Others also took issue with the NYPD’s resistance to calls for an investigation. Quart noted that safety in the city is dependent on full transparency from the police department — and a city agency shouldn’t be so resistant to a potential probe.

“This investigation is an effort to uphold the integrity of the NYPD, but their leadership wants to see it as an attack on all cops,” Quart said in a statement to Gay City News. “The facts speak for themselves — Vice has a history of targeting sex workers, making their work more dangerous, and in some cases, deadly.”

He continued, “If the Vice Squad is as structurally sound as NYPD leadership believes, they should have no problem with the DOI confirming that through an investigation.”

Audacia Ray, who is involved with DecrimNY and serves as the director of community organizing and public advocacy at the LGBTQ-focused New York City Anti-Violence Project, said the NYPD regularly violates the rights of queer folks and those who are trading sex — and must face accountability for its actions.
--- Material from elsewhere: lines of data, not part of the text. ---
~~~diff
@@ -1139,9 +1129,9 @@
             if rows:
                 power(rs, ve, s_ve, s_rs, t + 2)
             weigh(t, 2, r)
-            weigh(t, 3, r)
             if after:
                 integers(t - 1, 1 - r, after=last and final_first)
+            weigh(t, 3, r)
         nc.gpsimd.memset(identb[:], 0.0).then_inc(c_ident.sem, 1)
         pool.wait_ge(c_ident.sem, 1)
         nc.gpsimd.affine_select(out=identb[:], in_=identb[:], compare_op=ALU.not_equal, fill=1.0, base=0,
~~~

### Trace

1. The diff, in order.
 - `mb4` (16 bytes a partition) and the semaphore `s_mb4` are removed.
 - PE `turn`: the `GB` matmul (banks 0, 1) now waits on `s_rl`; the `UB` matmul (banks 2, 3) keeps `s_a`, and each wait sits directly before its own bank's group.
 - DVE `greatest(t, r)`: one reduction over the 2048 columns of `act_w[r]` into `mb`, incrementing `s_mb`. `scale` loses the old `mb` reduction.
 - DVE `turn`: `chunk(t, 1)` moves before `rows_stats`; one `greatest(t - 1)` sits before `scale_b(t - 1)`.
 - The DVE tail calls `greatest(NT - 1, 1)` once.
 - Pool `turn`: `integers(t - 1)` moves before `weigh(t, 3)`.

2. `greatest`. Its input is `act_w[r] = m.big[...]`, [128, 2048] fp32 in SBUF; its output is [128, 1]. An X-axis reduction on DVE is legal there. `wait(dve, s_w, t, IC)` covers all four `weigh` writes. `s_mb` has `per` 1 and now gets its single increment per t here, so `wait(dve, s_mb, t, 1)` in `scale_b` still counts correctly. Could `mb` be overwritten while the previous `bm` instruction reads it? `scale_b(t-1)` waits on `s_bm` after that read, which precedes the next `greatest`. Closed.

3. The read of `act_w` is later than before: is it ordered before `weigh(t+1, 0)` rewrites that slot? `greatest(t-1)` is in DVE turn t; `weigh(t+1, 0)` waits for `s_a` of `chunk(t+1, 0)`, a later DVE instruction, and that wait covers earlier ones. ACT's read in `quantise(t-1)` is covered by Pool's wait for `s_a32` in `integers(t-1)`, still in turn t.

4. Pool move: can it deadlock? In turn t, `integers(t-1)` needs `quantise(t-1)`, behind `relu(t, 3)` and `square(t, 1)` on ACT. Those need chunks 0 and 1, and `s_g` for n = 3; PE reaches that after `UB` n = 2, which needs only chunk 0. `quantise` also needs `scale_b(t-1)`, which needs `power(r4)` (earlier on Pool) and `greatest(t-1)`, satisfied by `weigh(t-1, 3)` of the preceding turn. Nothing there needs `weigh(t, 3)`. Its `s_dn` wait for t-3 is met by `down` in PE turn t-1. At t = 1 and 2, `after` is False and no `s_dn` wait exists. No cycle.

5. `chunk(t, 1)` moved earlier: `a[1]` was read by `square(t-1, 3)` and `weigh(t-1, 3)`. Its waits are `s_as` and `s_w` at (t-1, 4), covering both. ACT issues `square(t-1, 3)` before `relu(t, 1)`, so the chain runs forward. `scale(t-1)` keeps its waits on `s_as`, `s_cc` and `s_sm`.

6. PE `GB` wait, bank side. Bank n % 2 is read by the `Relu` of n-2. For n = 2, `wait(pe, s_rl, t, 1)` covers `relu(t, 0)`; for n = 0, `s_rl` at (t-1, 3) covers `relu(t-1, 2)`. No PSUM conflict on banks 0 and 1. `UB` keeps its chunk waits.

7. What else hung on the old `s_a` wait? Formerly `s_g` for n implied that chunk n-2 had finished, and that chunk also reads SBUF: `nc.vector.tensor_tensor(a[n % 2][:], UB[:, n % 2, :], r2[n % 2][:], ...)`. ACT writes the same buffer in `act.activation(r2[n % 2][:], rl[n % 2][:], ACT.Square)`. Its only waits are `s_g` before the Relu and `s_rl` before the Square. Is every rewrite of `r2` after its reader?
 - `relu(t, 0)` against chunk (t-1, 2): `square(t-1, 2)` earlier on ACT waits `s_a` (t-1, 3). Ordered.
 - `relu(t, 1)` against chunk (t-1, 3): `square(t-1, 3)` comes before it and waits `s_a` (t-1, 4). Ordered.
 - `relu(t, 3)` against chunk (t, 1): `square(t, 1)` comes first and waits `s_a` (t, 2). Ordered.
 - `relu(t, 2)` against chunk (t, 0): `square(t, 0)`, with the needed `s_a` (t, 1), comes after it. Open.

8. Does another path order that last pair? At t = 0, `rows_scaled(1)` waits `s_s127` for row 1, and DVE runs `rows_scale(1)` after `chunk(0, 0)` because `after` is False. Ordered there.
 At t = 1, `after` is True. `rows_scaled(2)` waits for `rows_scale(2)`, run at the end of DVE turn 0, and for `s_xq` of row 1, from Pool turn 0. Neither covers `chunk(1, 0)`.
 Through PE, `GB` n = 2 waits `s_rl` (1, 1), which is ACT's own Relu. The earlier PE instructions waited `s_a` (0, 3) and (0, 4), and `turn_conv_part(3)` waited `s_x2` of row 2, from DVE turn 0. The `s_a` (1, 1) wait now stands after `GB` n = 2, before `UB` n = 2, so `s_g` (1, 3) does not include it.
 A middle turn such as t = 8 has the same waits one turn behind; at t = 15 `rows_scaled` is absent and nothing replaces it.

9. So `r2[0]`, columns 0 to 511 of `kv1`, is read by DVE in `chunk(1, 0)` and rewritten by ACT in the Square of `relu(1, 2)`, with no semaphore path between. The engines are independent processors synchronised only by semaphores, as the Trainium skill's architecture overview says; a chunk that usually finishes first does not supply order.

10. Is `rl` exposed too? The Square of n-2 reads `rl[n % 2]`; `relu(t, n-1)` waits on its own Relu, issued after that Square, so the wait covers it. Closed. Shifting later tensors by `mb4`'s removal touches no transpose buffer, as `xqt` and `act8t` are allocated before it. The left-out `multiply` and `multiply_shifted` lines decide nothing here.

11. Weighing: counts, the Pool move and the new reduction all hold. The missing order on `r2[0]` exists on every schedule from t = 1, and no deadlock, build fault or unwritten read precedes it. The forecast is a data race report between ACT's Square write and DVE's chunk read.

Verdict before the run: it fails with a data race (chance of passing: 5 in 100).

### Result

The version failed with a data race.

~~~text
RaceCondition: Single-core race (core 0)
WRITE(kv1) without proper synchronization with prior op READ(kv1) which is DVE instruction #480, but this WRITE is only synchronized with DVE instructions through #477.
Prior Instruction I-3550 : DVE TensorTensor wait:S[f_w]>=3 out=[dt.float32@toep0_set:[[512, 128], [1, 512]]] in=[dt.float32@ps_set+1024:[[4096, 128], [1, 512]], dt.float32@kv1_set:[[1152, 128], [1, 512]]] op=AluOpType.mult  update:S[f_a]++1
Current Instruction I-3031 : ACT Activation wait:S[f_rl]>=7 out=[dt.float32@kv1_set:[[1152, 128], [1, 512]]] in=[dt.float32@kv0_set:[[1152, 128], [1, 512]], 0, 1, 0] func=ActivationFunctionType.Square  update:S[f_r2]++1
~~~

“We know our community is not served by Vice,” Ray said. “It’s a wholly obscured process. We need oversight, period.”

Ramos, who been especially active in the decriminalization movement since she unseated IDC-affiliated incumbent State Senator José Peralta last year, said there are reasons why a division like Vice is not effective.

“We know current policies aren’t working, and we know about past corruption,” she said. “It’s time the DOI clean house while my colleagues and I work to improve our laws.”

Torres and Kim did not respond to requests for comment on this story by press time.